European Society of Health and Medical Sociology
- Abbreviation: ESHMS
- Formation: 1983
- Type: Academic Society
- Region served: Europe
- Members: 300 members in 2024
- Website: https://eshms.eu

= European Society of Health and Medical Sociology =

The European Society of Health and Medical Sociology (ESHMS) is a non-profit and independent society dedicated to advancing the sub-disciplines of health sociology and medical sociology. It was founded on 28–29 August 1983 at the University of Stirling, United Kingdom. Magdalena Sokołowska was the first president of the society and Raymond Illsley the first secretary.

ESHMS is composed of scientists involved in health and medical sociology research, health policy, health promotion and social epidemiology.

The official language of the society is English.

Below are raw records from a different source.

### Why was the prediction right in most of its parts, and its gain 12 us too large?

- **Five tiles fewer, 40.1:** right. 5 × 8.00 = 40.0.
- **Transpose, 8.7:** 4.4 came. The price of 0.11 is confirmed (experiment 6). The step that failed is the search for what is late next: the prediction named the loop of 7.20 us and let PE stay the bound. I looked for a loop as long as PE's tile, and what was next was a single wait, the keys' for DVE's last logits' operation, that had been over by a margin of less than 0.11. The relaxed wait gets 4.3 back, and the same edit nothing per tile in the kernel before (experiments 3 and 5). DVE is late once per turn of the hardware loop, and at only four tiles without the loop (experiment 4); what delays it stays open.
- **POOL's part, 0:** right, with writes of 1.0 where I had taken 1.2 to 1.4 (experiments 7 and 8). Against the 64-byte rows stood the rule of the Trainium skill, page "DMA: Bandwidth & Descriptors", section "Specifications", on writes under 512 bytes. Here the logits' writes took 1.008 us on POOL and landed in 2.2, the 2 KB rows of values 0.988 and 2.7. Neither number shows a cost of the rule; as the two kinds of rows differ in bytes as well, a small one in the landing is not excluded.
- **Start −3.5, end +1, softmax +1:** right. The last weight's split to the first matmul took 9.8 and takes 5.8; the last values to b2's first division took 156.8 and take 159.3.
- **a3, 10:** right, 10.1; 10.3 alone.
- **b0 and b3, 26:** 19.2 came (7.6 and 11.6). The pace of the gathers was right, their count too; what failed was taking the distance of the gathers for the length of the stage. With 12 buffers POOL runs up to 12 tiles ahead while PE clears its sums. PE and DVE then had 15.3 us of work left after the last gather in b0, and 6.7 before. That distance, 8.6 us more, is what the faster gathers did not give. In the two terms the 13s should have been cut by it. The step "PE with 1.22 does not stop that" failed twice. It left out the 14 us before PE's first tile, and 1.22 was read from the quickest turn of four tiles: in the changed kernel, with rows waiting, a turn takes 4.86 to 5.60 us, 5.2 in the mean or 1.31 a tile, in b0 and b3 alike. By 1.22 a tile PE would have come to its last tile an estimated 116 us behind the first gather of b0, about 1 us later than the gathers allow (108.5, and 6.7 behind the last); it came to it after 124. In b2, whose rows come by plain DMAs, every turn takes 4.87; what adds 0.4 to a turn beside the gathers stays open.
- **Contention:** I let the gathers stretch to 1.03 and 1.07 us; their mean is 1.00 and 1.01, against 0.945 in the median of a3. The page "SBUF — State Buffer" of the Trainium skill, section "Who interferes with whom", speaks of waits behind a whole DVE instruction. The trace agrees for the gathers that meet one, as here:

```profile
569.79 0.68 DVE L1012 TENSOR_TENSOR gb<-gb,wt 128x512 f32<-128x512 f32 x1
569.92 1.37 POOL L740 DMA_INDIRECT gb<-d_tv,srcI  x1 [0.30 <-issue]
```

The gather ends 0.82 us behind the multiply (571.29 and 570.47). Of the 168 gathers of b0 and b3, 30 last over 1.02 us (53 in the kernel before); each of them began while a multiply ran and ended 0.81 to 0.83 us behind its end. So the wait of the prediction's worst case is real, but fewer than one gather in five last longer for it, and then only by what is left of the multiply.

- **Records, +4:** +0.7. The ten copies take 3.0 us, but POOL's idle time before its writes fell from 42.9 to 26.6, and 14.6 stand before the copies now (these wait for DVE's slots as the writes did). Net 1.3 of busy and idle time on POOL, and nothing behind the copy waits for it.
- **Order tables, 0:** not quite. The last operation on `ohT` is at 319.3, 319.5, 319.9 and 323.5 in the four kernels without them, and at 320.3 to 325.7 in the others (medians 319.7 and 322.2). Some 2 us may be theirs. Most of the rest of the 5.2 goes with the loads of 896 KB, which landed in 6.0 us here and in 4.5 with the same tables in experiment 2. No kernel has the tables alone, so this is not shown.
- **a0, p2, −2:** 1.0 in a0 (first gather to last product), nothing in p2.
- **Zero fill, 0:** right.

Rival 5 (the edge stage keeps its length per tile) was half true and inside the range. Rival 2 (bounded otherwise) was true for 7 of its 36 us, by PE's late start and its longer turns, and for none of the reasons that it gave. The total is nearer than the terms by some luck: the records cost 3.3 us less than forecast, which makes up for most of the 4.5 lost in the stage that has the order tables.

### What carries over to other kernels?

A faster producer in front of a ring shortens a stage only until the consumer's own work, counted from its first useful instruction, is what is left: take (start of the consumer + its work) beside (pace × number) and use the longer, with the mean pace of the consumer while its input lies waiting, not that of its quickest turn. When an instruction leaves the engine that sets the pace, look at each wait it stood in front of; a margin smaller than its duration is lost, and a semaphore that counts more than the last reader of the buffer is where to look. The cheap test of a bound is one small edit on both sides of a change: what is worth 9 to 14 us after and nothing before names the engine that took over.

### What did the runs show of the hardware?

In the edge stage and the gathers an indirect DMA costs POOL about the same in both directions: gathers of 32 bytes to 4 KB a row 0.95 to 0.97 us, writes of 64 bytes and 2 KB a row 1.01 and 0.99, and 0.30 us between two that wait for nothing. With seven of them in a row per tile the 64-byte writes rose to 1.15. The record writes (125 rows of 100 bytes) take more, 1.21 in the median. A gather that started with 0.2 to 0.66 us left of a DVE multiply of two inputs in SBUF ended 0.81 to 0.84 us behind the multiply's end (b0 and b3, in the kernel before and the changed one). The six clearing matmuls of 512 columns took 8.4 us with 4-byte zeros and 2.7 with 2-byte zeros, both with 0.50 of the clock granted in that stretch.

== Founding and history ==
The ESHMS was founded by Magdalena Sokolowska, Raymond Illsley, Ivo Nuyens, Per-Gunnar Svensson and Johannes Siegrist, among others, in response to the growing interest in sociological perspectives on health and medicine in Europe, including Israel.

The WHO played a key role in the creation of the society. Following the 1978 Alma-Ata conference, the 34th World Health Assembly adopted the "Global strategy health for all by the year 2000". This initiative aimed to achieve an acceptable level of health "for all" individuals, enabling them "to lead a socially and economically productive life". The WHO European Office encouraged European sociologists to set up the European Society of Medical Sociology, which was founded in 1983.

The society has since grown to include members from diverse academic backgrounds and countries, and serves as a forum for discussing health issues, synthetising knowledge and experiences across European countries, and creating opportunities for research and international cooperation. Key milestones in the society's development include the launch of its biennial conference and its collaborations with other international associations.

== Activities ==
The ESHMS supports various activities, including:
- Organising the European biennial conference of health and medical sociology
- Organising workshops and summer schools.
- Promoting publications in the field of sociology of health and medicine.
- Supporting early-career researchers
- Facilitating collaborative research projects
- Providing networking opportunities for members.
- Funding research visits through dedicated grants.
- Awarding the best contribution in health and medical sociology with the "Excellence Prize".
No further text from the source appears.